The assessments will start from information that is commonly available about medicines today. In addition, registered firms would be required to provide information about their sales directly to the HIF, and will pass on such requirements to their distributors. At the same time, the registrant would have a strong incentive to provide comparative data on its product’s effectiveness relative to others, since this would provide evidence for payments from the HIF.
Incentives for Global Health is currently developing the health impact assessment methodology with a multidisciplinary team of experts. (top)
Health Metrics like QALYs have a lot of methodological problems. How will the HIF solve them?
We recognize that there is no perfect metric for health or disease and no perfect algorithm for health impact assessment, and that any such assessment will inevitably rely on imperfect data. Perfection, however, is not the relevant standard.

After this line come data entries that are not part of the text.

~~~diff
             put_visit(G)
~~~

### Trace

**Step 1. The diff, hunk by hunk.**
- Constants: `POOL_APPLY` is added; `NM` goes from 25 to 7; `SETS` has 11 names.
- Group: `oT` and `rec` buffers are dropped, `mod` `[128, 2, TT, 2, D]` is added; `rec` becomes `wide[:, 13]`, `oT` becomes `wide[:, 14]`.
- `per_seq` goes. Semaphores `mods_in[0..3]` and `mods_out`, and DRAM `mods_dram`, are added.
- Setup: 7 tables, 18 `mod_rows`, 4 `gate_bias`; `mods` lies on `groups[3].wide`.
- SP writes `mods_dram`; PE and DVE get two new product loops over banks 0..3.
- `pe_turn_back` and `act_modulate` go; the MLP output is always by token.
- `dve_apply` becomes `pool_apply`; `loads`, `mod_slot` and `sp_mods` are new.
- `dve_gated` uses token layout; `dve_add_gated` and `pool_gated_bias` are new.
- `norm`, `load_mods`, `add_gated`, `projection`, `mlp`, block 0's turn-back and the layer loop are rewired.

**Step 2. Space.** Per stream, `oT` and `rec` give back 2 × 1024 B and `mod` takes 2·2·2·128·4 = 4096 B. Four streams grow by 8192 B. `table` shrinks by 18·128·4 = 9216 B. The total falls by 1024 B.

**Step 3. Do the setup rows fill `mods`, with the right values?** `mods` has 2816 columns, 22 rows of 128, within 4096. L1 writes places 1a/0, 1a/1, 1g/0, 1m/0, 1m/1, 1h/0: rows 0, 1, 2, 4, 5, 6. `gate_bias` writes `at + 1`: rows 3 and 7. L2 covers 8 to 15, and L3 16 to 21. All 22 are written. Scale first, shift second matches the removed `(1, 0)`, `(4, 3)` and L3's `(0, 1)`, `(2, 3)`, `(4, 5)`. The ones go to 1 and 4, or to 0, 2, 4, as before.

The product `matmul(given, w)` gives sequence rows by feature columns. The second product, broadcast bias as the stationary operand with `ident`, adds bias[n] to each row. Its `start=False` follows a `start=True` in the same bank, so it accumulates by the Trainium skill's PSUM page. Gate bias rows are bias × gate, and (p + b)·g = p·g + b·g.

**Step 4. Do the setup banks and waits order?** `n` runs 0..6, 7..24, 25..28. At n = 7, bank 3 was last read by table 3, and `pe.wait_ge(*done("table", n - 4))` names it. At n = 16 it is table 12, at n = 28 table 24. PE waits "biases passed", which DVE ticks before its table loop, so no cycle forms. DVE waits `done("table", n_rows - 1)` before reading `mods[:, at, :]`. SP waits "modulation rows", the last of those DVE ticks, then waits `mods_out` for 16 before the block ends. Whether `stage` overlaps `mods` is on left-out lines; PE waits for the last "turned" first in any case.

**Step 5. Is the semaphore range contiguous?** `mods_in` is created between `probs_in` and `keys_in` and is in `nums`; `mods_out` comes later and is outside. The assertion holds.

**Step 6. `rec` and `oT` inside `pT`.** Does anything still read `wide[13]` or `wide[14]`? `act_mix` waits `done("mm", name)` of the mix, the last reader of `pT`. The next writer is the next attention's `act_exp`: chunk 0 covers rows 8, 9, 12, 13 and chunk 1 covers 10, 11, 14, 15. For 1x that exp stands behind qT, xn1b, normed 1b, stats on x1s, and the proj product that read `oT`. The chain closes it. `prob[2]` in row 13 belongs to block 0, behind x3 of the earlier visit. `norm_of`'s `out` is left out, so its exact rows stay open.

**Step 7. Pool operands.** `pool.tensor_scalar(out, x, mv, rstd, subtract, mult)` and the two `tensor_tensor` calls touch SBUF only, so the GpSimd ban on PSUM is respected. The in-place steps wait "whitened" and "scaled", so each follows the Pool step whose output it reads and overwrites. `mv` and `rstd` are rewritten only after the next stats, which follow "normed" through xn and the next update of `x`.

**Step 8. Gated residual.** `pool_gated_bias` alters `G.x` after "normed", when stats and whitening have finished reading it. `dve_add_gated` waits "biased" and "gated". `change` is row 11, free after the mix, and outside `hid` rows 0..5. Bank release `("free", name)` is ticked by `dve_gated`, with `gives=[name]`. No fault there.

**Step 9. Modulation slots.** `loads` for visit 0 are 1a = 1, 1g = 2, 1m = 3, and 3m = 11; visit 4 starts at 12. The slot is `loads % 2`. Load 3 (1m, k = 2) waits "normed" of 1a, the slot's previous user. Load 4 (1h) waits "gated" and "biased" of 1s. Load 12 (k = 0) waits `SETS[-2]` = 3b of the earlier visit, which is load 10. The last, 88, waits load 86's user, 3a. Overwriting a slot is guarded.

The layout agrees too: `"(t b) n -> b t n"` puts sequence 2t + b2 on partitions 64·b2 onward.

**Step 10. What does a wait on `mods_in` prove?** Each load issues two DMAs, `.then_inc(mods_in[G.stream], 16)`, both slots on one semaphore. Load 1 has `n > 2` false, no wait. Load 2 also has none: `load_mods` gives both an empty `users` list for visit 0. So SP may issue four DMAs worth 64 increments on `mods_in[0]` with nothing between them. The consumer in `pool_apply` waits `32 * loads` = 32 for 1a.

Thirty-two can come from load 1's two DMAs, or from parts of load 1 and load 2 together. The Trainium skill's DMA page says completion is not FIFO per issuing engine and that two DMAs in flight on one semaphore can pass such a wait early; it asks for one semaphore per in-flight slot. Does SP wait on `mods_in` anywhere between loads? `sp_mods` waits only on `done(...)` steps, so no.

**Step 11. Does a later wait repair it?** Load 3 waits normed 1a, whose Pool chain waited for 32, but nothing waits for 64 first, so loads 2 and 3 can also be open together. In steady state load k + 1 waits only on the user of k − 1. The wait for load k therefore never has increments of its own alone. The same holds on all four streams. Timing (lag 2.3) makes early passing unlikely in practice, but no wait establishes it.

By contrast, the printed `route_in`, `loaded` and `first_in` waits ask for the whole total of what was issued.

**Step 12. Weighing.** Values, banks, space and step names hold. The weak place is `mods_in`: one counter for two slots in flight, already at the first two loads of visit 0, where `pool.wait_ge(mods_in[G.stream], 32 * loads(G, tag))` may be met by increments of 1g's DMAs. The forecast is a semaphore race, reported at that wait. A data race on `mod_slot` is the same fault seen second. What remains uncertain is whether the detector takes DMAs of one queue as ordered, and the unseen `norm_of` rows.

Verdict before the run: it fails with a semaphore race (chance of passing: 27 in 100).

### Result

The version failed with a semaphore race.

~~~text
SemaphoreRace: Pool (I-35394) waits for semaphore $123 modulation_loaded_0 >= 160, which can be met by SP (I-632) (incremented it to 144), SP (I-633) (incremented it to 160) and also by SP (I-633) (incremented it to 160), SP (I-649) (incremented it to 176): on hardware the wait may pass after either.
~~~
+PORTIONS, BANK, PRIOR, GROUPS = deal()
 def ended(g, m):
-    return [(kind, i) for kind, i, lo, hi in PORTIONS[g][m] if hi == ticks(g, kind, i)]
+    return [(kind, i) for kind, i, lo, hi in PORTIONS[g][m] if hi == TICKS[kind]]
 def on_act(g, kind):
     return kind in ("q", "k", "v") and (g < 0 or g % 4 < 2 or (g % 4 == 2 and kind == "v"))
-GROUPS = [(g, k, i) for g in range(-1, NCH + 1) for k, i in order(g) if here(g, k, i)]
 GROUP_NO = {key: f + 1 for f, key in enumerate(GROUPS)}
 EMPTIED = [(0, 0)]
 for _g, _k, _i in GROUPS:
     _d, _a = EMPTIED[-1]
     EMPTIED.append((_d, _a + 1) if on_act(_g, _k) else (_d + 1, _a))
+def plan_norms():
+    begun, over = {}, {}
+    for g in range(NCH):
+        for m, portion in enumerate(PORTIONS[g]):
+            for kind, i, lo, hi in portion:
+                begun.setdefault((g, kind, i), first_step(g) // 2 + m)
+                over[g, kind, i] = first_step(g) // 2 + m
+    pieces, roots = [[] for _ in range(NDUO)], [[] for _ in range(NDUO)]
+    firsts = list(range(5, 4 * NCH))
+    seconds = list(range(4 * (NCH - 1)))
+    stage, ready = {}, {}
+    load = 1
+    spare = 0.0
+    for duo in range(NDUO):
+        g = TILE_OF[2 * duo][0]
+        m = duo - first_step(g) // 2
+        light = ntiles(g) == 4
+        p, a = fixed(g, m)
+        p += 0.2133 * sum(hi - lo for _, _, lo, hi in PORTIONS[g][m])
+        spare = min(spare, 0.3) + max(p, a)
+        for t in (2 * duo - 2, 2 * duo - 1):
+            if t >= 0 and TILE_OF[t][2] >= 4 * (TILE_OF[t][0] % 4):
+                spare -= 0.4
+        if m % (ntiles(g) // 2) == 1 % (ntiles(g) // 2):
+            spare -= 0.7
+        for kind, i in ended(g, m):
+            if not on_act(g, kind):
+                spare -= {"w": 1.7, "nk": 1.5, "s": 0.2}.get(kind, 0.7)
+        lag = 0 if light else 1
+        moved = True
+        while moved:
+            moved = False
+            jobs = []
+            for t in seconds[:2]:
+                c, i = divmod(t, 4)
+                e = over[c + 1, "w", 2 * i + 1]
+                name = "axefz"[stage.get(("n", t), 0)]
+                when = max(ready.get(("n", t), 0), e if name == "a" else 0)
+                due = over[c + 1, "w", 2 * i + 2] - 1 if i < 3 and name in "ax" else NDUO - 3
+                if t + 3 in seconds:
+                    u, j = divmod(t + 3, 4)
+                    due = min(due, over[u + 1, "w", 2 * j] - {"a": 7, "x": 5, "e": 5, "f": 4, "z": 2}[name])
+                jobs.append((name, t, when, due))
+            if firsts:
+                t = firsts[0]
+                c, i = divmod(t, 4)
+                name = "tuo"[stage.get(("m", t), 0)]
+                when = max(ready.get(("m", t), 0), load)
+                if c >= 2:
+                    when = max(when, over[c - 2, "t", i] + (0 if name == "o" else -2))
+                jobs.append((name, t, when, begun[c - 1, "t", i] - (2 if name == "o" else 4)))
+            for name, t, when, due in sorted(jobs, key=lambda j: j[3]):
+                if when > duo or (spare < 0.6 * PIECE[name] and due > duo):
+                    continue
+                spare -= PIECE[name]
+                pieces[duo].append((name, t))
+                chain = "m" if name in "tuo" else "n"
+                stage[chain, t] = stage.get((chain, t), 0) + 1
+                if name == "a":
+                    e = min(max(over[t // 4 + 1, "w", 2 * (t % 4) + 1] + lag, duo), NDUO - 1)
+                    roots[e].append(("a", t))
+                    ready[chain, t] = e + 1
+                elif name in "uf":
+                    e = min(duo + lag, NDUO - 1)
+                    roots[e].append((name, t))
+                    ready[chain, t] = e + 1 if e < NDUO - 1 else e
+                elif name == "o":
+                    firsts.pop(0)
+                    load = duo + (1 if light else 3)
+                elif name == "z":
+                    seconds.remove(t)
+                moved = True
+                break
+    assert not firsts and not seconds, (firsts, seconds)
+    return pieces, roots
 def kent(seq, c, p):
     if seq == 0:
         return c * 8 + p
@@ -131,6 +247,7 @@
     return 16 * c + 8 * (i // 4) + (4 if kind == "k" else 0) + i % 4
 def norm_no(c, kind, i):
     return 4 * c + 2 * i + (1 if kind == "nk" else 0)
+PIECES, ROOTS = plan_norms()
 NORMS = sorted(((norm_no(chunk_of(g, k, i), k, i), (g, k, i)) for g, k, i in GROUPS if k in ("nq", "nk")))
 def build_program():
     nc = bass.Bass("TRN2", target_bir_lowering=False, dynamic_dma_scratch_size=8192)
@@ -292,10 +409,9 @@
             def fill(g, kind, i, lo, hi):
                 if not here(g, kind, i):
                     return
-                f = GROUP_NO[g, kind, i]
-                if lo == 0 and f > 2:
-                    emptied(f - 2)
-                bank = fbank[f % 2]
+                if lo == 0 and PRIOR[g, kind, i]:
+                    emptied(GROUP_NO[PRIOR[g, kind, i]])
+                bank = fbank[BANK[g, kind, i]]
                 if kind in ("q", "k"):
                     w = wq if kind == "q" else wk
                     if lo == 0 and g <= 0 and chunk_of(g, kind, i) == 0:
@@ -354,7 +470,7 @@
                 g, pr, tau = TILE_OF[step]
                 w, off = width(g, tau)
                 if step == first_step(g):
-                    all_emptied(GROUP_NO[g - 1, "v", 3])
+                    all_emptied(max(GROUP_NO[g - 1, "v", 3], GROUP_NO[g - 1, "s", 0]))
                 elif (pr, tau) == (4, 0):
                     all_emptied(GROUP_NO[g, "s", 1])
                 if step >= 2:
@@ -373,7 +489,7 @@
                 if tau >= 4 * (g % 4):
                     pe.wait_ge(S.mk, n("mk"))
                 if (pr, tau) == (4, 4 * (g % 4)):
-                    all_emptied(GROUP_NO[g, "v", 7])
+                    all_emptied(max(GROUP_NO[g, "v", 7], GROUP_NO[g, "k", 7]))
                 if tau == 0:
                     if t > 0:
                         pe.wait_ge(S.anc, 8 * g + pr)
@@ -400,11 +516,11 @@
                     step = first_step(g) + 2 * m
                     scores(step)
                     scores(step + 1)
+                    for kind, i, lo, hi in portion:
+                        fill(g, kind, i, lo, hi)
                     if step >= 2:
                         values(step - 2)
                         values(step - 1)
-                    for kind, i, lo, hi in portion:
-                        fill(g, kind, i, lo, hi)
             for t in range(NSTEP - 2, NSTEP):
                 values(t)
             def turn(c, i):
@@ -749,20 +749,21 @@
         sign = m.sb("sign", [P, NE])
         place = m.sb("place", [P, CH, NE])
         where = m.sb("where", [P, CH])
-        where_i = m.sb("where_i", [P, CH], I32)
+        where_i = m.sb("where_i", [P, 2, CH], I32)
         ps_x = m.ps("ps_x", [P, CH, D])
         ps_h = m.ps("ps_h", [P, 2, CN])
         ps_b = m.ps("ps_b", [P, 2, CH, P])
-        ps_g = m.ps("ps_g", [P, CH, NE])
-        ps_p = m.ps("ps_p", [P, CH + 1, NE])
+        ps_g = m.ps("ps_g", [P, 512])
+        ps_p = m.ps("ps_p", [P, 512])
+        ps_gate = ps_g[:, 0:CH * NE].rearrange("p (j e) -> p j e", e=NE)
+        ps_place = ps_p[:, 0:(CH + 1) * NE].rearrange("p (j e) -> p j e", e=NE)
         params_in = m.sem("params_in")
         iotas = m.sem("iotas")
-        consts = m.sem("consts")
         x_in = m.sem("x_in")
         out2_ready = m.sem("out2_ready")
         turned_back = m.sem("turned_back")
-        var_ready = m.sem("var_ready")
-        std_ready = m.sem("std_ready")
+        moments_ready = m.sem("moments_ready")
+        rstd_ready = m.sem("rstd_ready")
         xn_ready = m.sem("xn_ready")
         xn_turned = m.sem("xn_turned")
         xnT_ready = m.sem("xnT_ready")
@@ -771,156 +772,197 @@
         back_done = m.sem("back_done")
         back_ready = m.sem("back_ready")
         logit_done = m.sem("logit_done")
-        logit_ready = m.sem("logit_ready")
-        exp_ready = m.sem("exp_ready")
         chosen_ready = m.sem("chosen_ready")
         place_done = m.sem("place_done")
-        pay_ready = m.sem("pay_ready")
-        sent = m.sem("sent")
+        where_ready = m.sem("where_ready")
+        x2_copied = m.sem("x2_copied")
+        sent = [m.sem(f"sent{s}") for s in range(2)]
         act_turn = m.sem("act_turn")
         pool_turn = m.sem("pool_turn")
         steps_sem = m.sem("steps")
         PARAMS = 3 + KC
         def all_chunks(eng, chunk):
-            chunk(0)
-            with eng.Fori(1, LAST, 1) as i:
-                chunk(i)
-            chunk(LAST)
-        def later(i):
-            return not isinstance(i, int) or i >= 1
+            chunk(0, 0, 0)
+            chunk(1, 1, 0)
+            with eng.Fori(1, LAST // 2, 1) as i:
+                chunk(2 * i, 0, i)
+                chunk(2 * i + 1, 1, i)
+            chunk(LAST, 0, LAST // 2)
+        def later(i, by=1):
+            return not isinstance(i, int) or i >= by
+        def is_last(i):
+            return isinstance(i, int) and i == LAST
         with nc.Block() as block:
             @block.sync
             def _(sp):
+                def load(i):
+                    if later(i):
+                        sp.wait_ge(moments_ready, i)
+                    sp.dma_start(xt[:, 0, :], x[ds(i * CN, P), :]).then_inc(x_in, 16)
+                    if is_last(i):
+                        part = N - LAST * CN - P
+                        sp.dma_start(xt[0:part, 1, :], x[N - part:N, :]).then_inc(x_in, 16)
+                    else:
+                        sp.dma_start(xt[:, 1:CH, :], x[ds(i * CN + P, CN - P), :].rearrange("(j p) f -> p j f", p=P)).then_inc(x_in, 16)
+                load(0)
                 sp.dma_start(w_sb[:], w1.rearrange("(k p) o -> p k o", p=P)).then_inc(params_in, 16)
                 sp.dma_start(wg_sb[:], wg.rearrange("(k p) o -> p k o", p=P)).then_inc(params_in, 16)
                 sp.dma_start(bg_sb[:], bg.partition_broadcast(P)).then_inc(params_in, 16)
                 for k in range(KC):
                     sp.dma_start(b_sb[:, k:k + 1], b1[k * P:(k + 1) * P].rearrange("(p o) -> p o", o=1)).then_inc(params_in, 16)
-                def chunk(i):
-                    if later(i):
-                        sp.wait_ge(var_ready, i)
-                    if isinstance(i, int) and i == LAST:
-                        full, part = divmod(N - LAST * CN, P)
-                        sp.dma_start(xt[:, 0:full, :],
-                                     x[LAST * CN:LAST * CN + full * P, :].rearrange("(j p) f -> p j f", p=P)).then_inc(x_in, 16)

What matters is that pharmaceutical firms should have strong new incentives to deliver health improvements (and no strong new incentives to try to capture HIF rewards without health impact). HIF assessment must be sound enough so that the best strategy for firms to capture HIF rewards is to deliver health improvements. With a substantial investment in data collection and analysis, much larger than any national health system’s to date, the HIF would be in a position to make its assessments sufficiently consistent and reliable to ensure that payments were allocated fairly between registrants on the basis of health impact, and would thus provide meaningful incentives to innovators to develop products with large health impact. (top)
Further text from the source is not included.